We must ask ourselves how our behaviors differ from those of missionizing Christians; how we can claim “goodness” without any dominating, colonizing, and coercive values?
By “ourselves” I mean anyone interested in or currently reading this essay, solely.
3: LIBERATION ECONOMICS AND LABORS OF LOVE
I wanted to discuss how capitalism is most threatened by any re-assignment of forms of value. It is, in short, threatened by “values” that drive human action outside of existing markets without that market’s consent.
Here indeed, “love” may be framed as a contagion of the hegemonic body politic, infecting functioning metabolisms of coercion and extraction with “embodied” desires and subjectivities. By making decisions based on “love over money,” we fail to maintain the structural integrity of universal/homogeonizing systems of value.
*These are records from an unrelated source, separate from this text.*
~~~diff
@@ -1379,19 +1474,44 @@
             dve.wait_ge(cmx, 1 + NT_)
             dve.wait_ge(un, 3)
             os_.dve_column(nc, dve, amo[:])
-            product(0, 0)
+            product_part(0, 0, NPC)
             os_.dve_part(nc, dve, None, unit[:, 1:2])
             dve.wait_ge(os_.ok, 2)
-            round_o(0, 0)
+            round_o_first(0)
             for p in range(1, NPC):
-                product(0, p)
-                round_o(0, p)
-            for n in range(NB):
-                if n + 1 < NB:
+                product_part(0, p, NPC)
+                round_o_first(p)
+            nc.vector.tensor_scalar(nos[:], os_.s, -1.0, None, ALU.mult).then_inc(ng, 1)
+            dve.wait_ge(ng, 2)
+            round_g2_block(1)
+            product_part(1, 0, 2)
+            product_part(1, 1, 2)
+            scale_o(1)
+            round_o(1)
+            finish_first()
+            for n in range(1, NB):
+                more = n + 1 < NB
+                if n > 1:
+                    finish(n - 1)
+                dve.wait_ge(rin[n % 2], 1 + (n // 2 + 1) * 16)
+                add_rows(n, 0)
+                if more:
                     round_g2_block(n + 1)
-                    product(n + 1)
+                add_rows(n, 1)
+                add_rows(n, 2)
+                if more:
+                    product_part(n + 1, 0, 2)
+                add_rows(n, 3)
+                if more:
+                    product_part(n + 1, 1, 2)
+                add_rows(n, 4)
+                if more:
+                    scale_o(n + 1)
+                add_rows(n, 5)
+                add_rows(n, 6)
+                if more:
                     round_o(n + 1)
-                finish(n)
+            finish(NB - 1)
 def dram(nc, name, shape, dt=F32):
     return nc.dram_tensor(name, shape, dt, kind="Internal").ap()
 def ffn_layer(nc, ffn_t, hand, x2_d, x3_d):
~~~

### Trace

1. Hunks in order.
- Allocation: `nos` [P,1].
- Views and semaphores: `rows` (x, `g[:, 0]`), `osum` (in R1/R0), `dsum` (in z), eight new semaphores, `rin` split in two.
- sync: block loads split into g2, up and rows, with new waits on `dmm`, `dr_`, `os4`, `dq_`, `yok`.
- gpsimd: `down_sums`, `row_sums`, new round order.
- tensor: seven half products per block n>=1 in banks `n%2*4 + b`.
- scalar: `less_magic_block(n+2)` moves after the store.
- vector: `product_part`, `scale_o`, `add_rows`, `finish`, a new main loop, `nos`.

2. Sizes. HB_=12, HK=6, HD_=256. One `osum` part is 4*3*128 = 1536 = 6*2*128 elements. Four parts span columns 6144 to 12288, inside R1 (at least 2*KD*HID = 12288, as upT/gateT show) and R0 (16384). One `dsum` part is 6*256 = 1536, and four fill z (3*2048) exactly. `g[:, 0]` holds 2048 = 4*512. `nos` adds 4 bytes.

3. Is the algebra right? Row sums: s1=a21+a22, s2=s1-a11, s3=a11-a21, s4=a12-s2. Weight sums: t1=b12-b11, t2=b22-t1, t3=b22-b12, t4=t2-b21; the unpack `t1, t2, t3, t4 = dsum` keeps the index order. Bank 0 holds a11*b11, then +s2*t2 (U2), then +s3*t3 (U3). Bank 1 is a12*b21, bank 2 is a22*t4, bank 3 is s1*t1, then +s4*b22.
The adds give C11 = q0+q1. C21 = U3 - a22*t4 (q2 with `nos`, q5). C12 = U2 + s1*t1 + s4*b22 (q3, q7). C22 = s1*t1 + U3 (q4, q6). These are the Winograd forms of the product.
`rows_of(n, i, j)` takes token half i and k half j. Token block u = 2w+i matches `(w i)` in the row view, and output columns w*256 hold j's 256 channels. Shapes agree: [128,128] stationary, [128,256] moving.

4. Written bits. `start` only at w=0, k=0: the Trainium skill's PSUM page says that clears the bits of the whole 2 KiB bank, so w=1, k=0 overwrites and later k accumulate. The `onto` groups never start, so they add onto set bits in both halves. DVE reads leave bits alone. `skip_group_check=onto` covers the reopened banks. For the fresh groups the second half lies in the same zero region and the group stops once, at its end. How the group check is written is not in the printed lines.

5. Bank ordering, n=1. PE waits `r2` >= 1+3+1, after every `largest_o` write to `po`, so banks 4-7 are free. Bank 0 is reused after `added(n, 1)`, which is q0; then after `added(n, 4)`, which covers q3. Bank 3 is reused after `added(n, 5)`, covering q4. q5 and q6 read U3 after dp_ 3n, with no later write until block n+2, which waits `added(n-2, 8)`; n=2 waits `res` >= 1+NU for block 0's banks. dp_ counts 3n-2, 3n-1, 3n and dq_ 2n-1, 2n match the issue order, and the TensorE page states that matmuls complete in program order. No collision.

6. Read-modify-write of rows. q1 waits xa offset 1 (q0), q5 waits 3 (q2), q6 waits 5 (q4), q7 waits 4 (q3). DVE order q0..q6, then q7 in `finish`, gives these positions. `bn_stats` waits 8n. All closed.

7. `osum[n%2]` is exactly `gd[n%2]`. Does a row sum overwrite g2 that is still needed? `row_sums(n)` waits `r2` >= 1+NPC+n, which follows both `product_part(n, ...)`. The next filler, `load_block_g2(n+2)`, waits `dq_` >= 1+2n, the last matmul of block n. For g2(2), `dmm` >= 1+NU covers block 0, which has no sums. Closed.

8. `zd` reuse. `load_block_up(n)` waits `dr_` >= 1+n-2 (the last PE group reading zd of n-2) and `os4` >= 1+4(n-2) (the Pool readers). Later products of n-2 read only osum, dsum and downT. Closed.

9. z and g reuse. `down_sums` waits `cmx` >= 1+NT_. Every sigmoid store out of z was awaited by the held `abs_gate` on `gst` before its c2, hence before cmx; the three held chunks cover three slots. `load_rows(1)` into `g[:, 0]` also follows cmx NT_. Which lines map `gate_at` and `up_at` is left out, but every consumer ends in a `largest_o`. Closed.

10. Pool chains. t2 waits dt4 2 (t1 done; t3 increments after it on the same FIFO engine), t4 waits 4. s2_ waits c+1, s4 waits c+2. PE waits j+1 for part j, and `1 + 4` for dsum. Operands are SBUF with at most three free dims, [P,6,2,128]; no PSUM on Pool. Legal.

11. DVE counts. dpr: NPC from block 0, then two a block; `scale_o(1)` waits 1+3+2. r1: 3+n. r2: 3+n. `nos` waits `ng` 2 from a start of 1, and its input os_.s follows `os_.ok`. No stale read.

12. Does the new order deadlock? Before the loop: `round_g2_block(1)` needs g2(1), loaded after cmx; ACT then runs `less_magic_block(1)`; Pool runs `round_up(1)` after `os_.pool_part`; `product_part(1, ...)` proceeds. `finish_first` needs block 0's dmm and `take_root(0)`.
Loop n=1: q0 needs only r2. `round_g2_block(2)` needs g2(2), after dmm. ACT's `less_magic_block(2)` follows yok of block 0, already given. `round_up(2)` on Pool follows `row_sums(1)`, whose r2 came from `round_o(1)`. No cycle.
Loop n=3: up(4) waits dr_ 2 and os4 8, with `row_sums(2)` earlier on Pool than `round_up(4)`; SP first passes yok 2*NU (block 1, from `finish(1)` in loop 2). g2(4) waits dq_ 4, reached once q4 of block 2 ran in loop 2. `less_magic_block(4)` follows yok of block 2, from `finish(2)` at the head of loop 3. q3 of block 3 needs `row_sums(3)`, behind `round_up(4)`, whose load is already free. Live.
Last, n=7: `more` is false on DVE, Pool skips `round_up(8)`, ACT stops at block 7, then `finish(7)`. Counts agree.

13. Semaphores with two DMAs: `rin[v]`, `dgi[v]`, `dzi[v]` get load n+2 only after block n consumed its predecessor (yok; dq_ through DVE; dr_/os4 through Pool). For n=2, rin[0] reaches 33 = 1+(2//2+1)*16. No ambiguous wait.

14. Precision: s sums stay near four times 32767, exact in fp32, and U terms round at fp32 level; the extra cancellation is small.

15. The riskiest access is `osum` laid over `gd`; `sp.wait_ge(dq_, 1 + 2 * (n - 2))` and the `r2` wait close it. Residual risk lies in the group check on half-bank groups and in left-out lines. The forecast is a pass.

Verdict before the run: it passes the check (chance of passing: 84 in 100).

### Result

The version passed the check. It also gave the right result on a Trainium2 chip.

I wanted to write, as Adriana once recommended, about awe.
Emily Oliviera’s performance: “radical queer love is the antidote to global capitalism”
I wanted to need others, but I am always afraid they are going to try and convert me, if not to their ways of seeing, then to their ways of loving. What if I can’t do it right? What if I don’t believe? What if what is felt by one as love, is felt as repression by another? What if love suffocates us in a flammable grey felt of feel and we can’t reasonably see ourselves enough to know when we are rolling right into the fire?